> **HOW TO COMPLETE THIS TASK**:
From top to bottom, restate the entries below word for word.

> **INFORMATION SHOWN**:
────────────────────────────────────────
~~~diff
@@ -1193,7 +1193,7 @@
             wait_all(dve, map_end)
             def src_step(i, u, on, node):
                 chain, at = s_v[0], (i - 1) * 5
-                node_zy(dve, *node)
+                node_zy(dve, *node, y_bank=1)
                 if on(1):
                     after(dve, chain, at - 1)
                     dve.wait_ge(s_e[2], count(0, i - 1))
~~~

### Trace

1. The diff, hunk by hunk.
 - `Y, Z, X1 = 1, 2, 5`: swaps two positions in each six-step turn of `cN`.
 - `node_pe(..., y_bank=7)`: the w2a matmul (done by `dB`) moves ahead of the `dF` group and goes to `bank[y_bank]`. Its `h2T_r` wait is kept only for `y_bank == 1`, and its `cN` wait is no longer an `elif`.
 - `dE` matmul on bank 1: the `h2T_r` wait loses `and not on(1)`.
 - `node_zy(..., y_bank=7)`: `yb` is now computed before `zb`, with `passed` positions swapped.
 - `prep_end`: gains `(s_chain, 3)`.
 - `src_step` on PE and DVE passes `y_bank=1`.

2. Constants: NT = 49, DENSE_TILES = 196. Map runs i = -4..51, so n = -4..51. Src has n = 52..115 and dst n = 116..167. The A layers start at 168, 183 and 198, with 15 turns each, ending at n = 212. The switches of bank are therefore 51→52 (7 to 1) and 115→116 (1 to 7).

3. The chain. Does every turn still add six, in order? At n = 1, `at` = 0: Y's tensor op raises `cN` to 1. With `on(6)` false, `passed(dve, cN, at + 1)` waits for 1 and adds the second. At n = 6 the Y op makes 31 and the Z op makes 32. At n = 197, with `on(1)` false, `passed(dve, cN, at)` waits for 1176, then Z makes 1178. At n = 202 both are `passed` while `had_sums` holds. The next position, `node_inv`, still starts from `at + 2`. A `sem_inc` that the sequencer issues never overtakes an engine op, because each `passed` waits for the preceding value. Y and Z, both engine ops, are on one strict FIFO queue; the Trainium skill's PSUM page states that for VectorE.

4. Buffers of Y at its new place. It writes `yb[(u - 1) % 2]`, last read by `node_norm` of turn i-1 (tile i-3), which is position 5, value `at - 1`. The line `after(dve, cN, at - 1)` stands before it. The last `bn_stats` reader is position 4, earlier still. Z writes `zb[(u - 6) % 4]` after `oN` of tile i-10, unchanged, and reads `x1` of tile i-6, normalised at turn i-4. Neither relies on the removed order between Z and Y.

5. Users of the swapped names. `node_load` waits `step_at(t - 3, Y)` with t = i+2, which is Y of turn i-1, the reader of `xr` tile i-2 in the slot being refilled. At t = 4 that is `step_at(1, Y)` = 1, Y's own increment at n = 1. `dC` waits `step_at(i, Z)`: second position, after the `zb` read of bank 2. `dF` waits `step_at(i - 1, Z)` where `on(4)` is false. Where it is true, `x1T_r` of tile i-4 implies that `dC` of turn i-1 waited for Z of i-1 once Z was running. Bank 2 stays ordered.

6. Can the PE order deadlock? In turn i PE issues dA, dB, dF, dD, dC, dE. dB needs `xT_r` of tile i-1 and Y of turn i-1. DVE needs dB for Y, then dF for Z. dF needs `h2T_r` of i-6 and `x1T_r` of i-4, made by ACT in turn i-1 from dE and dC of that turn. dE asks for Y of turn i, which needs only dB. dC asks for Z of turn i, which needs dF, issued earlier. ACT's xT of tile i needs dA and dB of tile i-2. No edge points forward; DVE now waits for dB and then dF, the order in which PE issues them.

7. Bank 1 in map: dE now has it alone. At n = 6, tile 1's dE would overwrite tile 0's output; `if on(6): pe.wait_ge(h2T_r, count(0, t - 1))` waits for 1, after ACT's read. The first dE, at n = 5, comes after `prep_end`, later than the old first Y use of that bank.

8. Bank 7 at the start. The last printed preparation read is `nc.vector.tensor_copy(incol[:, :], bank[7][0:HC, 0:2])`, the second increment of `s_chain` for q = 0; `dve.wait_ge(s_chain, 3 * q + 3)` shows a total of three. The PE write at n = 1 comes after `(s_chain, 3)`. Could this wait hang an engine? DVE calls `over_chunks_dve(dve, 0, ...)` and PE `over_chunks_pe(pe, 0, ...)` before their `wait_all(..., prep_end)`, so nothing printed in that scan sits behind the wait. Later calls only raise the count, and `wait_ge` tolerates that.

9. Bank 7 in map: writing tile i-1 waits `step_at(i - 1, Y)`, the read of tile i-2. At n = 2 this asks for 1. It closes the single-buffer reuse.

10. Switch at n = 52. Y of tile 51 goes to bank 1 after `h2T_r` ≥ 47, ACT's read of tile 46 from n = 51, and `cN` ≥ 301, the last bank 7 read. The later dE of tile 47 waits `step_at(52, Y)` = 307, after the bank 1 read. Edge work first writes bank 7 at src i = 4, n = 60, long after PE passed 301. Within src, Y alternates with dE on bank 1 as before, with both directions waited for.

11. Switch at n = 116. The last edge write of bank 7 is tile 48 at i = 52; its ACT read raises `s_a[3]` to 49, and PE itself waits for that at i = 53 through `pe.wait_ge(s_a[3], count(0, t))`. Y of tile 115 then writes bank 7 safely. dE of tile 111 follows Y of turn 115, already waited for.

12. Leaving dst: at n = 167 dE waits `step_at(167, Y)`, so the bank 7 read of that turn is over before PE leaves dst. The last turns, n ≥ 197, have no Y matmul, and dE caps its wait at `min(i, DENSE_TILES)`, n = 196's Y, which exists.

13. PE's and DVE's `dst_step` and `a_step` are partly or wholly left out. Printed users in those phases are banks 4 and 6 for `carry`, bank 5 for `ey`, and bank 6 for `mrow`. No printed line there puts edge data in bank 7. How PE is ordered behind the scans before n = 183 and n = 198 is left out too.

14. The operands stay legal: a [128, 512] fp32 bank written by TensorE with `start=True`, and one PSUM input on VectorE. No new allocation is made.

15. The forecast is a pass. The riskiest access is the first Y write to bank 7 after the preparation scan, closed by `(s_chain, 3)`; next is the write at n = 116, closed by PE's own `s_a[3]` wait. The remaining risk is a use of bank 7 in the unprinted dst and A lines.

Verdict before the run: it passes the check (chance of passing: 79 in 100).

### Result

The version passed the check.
────────────────────────────────────────
> **RESPONSE BOX**:
~~~diff
@@ -1193,7 +1193,7 @@
             wait_all(dve, map_end)
             def src_step(i, u, on, node):
                 chain, at = s_v[0], (i - 1) * 5
-                node_zy(dve, *node)
+                node_zy(dve, *node, y_bank=1)
                 if on(1):
                     after(dve, chain, at - 1)
                     dve.wait_ge(s_e[2], count(0, i - 1))
~~~

### Trace

1. The diff, hunk by hunk.
 - `Y, Z, X1 = 1, 2, 5`: swaps two positions in each six-step turn of `cN`.
 - `node_pe(..., y_bank=7)`: the w2a matmul (done by `dB`) moves ahead of the `dF` group and goes to `bank[y_bank]`. Its `h2T_r` wait is kept only for `y_bank == 1`, and its `cN` wait is no longer an `elif`.
 - `dE` matmul on bank 1: the `h2T_r` wait loses `and not on(1)`.
 - `node_zy(..., y_bank=7)`: `yb` is now computed before `zb`, with `passed` positions swapped.
 - `prep_end`: gains `(s_chain, 3)`.
 - `src_step` on PE and DVE passes `y_bank=1`.

2. Constants: NT = 49, DENSE_TILES = 196. Map runs i = -4..51, so n = -4..51. Src has n = 52..115 and dst n = 116..167. The A layers start at 168, 183 and 198, with 15 turns each, ending at n = 212. The switches of bank are therefore 51→52 (7 to 1) and 115→116 (1 to 7).

3. The chain. Does every turn still add six, in order? At n = 1, `at` = 0: Y's tensor op raises `cN` to 1. With `on(6)` false, `passed(dve, cN, at + 1)` waits for 1 and adds the second. At n = 6 the Y op makes 31 and the Z op makes 32. At n = 197, with `on(1)` false, `passed(dve, cN, at)` waits for 1176, then Z makes 1178. At n = 202 both are `passed` while `had_sums` holds. The next position, `node_inv`, still starts from `at + 2`. A `sem_inc` that the sequencer issues never overtakes an engine op, because each `passed` waits for the preceding value. Y and Z, both engine ops, are on one strict FIFO queue; the Trainium skill's PSUM page states that for VectorE.

4. Buffers of Y at its new place. It writes `yb[(u - 1) % 2]`, last read by `node_norm` of turn i-1 (tile i-3), which is position 5, value `at - 1`. The line `after(dve, cN, at - 1)` stands before it. The last `bn_stats` reader is position 4, earlier still. Z writes `zb[(u - 6) % 4]` after `oN` of tile i-10, unchanged, and reads `x1` of tile i-6, normalised at turn i-4. Neither relies on the removed order between Z and Y.

5. Users of the swapped names. `node_load` waits `step_at(t - 3, Y)` with t = i+2, which is Y of turn i-1, the reader of `xr` tile i-2 in the slot being refilled. At t = 4 that is `step_at(1, Y)` = 1, Y's own increment at n = 1. `dC` waits `step_at(i, Z)`: second position, after the `zb` read of bank 2. `dF` waits `step_at(i - 1, Z)` where `on(4)` is false. Where it is true, `x1T_r` of tile i-4 implies that `dC` of turn i-1 waited for Z of i-1 once Z was running. Bank 2 stays ordered.

6. Can the PE order deadlock? In turn i PE issues dA, dB, dF, dD, dC, dE. dB needs `xT_r` of tile i-1 and Y of turn i-1. DVE needs dB for Y, then dF for Z. dF needs `h2T_r` of i-6 and `x1T_r` of i-4, made by ACT in turn i-1 from dE and dC of that turn. dE asks for Y of turn i, which needs only dB. dC asks for Z of turn i, which needs dF, issued earlier. ACT's xT of tile i needs dA and dB of tile i-2. No edge points forward; DVE now waits for dB and then dF, the order in which PE issues them.

7. Bank 1 in map: dE now has it alone. At n = 6, tile 1's dE would overwrite tile 0's output; `if on(6): pe.wait_ge(h2T_r, count(0, t - 1))` waits for 1, after ACT's read. The first dE, at n = 5, comes after `prep_end`, later than the old first Y use of that bank.

8. Bank 7 at the start. The last printed preparation read is `nc.vector.tensor_copy(incol[:, :], bank[7][0:HC, 0:2])`, the second increment of `s_chain` for q = 0; `dve.wait_ge(s_chain, 3 * q + 3)` shows a total of three. The PE write at n = 1 comes after `(s_chain, 3)`. Could this wait hang an engine? DVE calls `over_chunks_dve(dve, 0, ...)` and PE `over_chunks_pe(pe, 0, ...)` before their `wait_all(..., prep_end)`, so nothing printed in that scan sits behind the wait. Later calls only raise the count, and `wait_ge` tolerates that.

9. Bank 7 in map: writing tile i-1 waits `step_at(i - 1, Y)`, the read of tile i-2. At n = 2 this asks for 1. It closes the single-buffer reuse.

10. Switch at n = 52. Y of tile 51 goes to bank 1 after `h2T_r` ≥ 47, ACT's read of tile 46 from n = 51, and `cN` ≥ 301, the last bank 7 read. The later dE of tile 47 waits `step_at(52, Y)` = 307, after the bank 1 read. Edge work first writes bank 7 at src i = 4, n = 60, long after PE passed 301. Within src, Y alternates with dE on bank 1 as before, with both directions waited for.

11. Switch at n = 116. The last edge write of bank 7 is tile 48 at i = 52; its ACT read raises `s_a[3]` to 49, and PE itself waits for that at i = 53 through `pe.wait_ge(s_a[3], count(0, t))`. Y of tile 115 then writes bank 7 safely. dE of tile 111 follows Y of turn 115, already waited for.

12. Leaving dst: at n = 167 dE waits `step_at(167, Y)`, so the bank 7 read of that turn is over before PE leaves dst. The last turns, n ≥ 197, have no Y matmul, and dE caps its wait at `min(i, DENSE_TILES)`, n = 196's Y, which exists.

13. PE's and DVE's `dst_step` and `a_step` are partly or wholly left out. Printed users in those phases are banks 4 and 6 for `carry`, bank 5 for `ey`, and bank 6 for `mrow`. No printed line there puts edge data in bank 7. How PE is ordered behind the scans before n = 183 and n = 198 is left out too.

14. The operands stay legal: a [128, 512] fp32 bank written by TensorE with `start=True`, and one PSUM input on VectorE. No new allocation is made.

15. The forecast is a pass. The riskiest access is the first Y write to bank 7 after the preparation scan, closed by `(s_chain, 3)`; next is the write at n = 116, closed by PE's own `s_a[3]` wait. The remaining risk is a use of bank 7 in the unprinted dst and A lines.

Verdict before the run: it passes the check (chance of passing: 79 in 100).

### Result

The version passed the check.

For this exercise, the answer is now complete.